Welcome to the Evolutionary Biology page!

The sections of your text that apply to this section are: (p. 368 - 390).

  •  There is no theory today as widely misunderstood as evolution. There is likely no scientist that has had as great an impact on the way we think as Darwin and yet Darwin himself was as much a product of the ideas of his time as we are now.
  •  What we will do in this section is follow a series of logical steps that will allow us to carefully set the framework for Darwin's ideas, and look at their influence in Biological today.

Setting the groundwork:

1. Adaptation and change.

This image of an Bengal tiger skull is quite different from that of the not that long ago extinct Smiledon

(http://images.google.ca/imgres?imgurl=http://www.gutenberg.org/files/19550/19550-h/images/053skull.jpg&imgrefurl=http://www.gutenberg.org/files/19550/19550-h/19550-h.htm&h=489&w=600&sz=45&hl=en&start=8&tbnid=qRC5vUs9202B3M:&tbnh=110&tbnw=135&prev=/images%3Fq%3Dsmilodon%2Bskull%2Bsketch%26gbv%3D2%26hl%3Den)
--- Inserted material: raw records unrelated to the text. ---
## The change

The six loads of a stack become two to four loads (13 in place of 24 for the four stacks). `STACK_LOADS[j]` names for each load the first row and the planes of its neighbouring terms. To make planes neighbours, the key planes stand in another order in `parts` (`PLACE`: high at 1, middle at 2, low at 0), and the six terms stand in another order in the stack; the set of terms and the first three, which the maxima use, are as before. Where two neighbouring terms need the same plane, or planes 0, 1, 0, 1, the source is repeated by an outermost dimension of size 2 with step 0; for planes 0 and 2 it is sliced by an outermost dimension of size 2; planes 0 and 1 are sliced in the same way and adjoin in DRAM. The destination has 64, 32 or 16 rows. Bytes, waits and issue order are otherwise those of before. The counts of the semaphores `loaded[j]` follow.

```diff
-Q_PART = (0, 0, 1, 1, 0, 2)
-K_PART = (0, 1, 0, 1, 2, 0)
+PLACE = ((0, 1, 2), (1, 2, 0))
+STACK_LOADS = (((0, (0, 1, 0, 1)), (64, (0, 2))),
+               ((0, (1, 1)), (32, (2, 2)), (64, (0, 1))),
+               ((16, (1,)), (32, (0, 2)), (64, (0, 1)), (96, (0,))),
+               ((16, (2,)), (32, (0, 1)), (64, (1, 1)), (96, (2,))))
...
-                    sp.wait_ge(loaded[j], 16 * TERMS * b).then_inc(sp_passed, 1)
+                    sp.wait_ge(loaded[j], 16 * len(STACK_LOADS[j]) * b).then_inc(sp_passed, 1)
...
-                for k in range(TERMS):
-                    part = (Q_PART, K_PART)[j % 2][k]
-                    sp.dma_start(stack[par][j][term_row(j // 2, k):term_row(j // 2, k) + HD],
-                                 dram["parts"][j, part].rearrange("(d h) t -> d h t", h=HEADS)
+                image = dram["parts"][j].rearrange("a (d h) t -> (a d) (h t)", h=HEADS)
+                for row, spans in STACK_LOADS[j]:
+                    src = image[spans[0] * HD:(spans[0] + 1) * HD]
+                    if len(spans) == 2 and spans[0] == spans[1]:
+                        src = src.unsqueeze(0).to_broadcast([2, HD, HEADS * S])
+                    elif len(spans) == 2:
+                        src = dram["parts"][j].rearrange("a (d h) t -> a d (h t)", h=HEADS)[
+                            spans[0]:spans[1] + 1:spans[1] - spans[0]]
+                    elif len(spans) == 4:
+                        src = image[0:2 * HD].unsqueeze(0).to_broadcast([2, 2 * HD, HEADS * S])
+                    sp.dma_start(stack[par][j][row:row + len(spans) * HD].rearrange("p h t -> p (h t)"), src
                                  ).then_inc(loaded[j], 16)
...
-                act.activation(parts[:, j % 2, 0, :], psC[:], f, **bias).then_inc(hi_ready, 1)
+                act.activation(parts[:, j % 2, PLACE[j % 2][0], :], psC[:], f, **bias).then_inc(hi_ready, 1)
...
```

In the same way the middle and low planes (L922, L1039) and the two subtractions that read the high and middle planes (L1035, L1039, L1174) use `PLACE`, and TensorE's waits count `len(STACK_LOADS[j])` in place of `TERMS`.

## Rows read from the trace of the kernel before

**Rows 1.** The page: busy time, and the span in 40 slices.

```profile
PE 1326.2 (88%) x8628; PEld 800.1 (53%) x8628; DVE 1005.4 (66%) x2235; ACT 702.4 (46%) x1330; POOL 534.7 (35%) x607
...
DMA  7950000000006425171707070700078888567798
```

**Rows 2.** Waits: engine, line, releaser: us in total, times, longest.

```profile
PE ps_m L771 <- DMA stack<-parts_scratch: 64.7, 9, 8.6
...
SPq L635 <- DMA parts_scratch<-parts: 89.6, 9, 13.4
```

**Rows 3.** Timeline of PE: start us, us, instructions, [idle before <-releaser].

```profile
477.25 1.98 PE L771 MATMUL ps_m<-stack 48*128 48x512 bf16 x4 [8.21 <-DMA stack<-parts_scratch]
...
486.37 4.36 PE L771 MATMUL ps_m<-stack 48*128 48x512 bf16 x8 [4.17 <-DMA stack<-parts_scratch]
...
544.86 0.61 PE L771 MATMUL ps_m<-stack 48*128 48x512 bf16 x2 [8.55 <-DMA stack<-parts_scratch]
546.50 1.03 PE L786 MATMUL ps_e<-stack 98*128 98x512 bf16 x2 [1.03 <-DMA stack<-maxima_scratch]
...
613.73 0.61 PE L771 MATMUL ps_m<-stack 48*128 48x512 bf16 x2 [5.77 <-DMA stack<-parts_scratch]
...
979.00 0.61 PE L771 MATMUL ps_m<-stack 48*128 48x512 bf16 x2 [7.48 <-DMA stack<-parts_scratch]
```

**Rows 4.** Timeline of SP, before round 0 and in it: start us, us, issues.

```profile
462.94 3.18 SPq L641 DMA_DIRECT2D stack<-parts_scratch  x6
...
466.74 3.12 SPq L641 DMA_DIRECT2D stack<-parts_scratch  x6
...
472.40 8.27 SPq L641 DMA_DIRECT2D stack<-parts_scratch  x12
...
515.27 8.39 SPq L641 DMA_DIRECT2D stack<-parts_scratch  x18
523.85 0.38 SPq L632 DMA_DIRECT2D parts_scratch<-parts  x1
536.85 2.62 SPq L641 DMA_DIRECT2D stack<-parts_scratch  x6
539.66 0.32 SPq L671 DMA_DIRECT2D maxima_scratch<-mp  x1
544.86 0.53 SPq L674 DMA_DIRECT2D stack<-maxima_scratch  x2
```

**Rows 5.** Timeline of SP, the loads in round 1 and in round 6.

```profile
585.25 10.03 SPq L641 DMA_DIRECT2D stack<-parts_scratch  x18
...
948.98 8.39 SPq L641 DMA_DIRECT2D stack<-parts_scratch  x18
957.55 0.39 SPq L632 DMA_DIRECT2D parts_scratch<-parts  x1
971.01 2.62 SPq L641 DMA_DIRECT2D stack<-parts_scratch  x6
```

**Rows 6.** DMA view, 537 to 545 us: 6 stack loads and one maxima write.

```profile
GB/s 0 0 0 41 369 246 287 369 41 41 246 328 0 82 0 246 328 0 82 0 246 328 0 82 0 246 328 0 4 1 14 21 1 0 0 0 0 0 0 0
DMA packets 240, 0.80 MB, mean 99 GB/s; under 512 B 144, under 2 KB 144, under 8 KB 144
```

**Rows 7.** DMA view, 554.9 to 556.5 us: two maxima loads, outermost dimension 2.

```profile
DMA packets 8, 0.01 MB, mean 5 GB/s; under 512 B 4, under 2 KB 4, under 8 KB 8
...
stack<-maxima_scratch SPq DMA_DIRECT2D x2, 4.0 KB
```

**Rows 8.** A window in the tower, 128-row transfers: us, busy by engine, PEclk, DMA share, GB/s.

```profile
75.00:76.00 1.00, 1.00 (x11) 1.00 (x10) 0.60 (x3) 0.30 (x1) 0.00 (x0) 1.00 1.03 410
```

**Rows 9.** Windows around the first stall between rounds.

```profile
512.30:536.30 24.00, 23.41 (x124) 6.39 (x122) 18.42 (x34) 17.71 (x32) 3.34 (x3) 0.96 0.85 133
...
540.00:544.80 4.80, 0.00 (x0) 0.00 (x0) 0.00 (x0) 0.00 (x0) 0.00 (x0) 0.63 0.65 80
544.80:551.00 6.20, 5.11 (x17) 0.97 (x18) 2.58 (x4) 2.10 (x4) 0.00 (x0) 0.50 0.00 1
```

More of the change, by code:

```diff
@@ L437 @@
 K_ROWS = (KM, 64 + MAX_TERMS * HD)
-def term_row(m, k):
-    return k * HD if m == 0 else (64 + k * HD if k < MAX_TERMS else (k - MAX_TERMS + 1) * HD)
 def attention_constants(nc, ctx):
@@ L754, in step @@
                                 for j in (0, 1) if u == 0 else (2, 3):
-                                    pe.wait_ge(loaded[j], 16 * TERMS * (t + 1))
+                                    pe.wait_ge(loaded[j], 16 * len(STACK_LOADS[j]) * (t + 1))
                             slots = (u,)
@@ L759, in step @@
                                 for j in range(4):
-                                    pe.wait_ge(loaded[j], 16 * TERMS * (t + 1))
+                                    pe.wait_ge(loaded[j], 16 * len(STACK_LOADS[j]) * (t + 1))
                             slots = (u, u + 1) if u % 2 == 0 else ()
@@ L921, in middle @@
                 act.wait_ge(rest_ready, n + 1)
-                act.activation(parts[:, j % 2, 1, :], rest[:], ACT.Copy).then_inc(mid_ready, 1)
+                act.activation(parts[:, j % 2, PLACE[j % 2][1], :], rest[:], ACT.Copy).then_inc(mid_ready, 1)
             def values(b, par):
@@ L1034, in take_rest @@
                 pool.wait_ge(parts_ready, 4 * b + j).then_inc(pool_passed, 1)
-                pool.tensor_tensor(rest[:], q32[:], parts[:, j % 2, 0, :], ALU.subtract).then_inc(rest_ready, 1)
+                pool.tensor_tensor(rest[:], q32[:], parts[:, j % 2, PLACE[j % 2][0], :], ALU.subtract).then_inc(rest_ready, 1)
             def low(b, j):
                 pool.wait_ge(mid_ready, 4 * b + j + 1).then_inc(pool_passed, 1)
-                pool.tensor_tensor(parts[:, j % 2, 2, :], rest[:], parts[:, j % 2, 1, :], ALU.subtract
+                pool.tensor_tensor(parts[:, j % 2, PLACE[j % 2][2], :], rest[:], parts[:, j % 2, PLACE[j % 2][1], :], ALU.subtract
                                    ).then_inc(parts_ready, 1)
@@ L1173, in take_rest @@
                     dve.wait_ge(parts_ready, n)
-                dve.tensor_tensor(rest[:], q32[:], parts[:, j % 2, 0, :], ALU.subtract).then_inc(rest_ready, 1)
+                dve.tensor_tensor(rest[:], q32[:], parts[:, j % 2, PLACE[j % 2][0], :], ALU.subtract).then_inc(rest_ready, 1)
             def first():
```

Simple evidence of this would have inferred two ideas to a natural historian. The first is that organisms are adapted to their environment (aspects of their behaviour, structures, appearance and niche). The second idea is that there are organisms that exist today that did not exist long ago and, conversely, organisms that existed long ago that are not present today (although it would be cool to have saber-toothed cats!).

 

2. Pre-Darwin ideas.

  1. Hutton (late 1700's): The Earth is very old. It is shaped by geological events that took place over millions of years (not thousands).

  2. Geologic layering reinforces Hutton's ideas.

  3. Malthus (~1800): His essay contains predictions that the human population growth rate will outpace its ability to feed everyone.

  4. Cuvier (1800): The deeper the strata, the less similar fossils are to today's organisms.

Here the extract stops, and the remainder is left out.